Hikayat Si Miskin yang Tertawan Dunia

0

Tersebutlah dua sosok kakak beradik dalam sebuah kisah hikmah. Sang adik adalah seorang guru di sebuah perguruan Islam. Ia memiliki banyak murid di padepokannya. Hidup amat sederhana. Rumah hanya berbentuk gubuk, tak miliki aset kekayaan lainnya.

Guna menyambung hidup, lelaki pertama ini harus memancing setiap pagi. Dari hasil memancing itulah ia makan. Terus seperti itu. Namanya saja memancing, kadang mendapatkan ikan banyak, sedikit, bahkan sering tidak mendapatkan ikan satu pun.

Suatu hari sosok yang juga menjadi guru di padepokannya ini meminta tolong kepada salah satu muridnya. “Nak,” sapanya hendak meminta tolong. “Datanglah ke rumah Kang Masku. Mintakan nasihat kepadanya.” Demikian itulah pesan sang guru kepada santrinya. Ia pun menunjukkan kediaman kakaknya di sebuah desa yang tak jauh dari padepokannya.

Sampai di rumah kakak gurunya, santri utusan ini terbelalak. Kagum bukan kepalang, tak habis pikir. Pasalnya, si kakak adalah sosok yang kaya raya. Rumahnya bagus, memiliki banyak sarana transportasi, peternakan, kebun, dan sebagainya.
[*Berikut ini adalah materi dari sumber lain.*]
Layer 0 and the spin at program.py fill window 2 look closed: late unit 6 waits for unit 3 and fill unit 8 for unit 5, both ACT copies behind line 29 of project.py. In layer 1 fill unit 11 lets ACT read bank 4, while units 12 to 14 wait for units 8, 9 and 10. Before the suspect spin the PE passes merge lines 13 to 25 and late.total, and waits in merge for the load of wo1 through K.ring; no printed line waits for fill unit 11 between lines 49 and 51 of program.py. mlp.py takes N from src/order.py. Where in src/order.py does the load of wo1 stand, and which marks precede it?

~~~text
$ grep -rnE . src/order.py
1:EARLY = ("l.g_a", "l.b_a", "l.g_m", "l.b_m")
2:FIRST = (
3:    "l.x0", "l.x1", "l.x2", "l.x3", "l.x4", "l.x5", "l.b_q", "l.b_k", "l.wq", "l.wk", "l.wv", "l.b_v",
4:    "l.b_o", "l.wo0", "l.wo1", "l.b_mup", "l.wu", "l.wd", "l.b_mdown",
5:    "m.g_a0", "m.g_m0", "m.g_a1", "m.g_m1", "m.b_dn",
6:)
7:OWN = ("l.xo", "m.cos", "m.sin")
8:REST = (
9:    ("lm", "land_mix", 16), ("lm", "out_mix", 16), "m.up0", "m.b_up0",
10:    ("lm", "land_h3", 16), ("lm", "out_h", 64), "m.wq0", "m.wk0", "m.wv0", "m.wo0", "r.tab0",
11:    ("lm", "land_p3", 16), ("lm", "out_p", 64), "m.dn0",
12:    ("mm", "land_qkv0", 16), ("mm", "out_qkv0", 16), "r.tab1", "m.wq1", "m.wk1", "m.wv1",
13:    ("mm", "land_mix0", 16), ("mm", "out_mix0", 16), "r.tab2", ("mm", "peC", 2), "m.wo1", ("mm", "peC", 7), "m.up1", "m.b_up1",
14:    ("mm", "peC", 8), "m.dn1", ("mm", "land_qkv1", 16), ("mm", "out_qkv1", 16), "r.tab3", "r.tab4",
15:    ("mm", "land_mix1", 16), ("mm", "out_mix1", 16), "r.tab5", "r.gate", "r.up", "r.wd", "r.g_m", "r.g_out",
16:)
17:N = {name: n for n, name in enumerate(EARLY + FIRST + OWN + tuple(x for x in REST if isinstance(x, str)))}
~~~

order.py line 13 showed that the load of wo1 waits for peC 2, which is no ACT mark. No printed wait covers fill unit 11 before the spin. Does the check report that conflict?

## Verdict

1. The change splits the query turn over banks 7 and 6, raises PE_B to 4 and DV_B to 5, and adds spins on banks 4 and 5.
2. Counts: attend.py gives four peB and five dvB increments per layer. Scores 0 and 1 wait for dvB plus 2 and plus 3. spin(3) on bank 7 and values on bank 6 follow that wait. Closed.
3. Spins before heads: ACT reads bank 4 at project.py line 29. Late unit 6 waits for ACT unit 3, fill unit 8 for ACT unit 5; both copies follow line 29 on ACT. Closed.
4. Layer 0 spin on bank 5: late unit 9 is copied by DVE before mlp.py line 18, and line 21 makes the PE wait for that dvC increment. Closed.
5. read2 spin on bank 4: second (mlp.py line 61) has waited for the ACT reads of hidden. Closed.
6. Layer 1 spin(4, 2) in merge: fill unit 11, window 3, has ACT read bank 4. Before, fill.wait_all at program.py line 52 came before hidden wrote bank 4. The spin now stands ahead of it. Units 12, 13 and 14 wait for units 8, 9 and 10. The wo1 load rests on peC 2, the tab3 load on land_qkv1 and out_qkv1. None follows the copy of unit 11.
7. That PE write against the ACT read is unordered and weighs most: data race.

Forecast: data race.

Sementara adik yang menjadi gurunya itu, bisa dibilang amat miskin; untuk makan saja amat susah.

Lepas menghadap dengan kakak dari gurunya itu, santri utusan pun menyampaikan maksud kedatangannya. “Saya diminta oleh Guru untuk meminta nasihat kepada Anda,” ujar sang utusan.
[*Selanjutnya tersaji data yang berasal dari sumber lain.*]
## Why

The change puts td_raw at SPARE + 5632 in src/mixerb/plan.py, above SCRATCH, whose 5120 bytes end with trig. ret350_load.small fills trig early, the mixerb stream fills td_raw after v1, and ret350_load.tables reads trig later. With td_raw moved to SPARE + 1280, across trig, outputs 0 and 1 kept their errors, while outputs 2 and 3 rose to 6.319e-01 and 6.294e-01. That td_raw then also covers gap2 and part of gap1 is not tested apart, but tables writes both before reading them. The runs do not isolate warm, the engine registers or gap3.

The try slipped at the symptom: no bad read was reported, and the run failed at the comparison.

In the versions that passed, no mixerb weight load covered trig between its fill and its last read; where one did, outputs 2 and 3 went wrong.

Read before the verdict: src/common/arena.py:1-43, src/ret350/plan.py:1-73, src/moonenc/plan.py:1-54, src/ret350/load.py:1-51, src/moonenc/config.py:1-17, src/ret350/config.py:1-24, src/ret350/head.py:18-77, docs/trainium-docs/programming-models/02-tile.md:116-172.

Tak panjang kalam dan kisah, sang kakak berujar santai, “Jangan tertawan dengan dunia.” Ia pun undur diri kepada tamunya itu.

Di sepanjang perjalanan pulang ke padepokan, si murid bingung bukan kepalang. Dalam logikanya, kakaknya itu salah memberikan nasihat. Sebab, dalam pemikiran si murid, kakaknyalah yang seharusnya tidak tertawan dengan dunia. Sedangkan gurunya sama sekali bebas dari tawanan dunia. Pikirnya, “Buat makan aja susah, bagaimana ceritanya tertawan dengan dunia?”

Si murid ini pun bergegas. Lalu kagetnya bertambah melimpah saat melihat gurunya menangis amat kencang hingga tubuhnya berguncang setelah mendengarkan nasihat dari kakaknya. Si murid makin tidak mengerti.

Lepas reda tangis gurunya, si murid pun memberanikan diri bertanya kepada gurunya, “Apa yang sebenarnya terjadi, Guru? Bukankah Guru tiada tertawan dengan dunia secuil pun? Bukankah kakaknya Guru yang tersandera dengan dunia?”

“Nak,” ujar gurunya tenang nan lembut, “Kakakku kaya. Tapi, ia rela jika titipan hartanya itu diambil seketika. Sedangkan aku, hampir setiap hari berpikir; besok mancing di sebelah mana ya? Besok dapat ikan atau tidak ya? Dan pikiran-pikiran picik sejenisnya.” [Pirman/Kisahikmah]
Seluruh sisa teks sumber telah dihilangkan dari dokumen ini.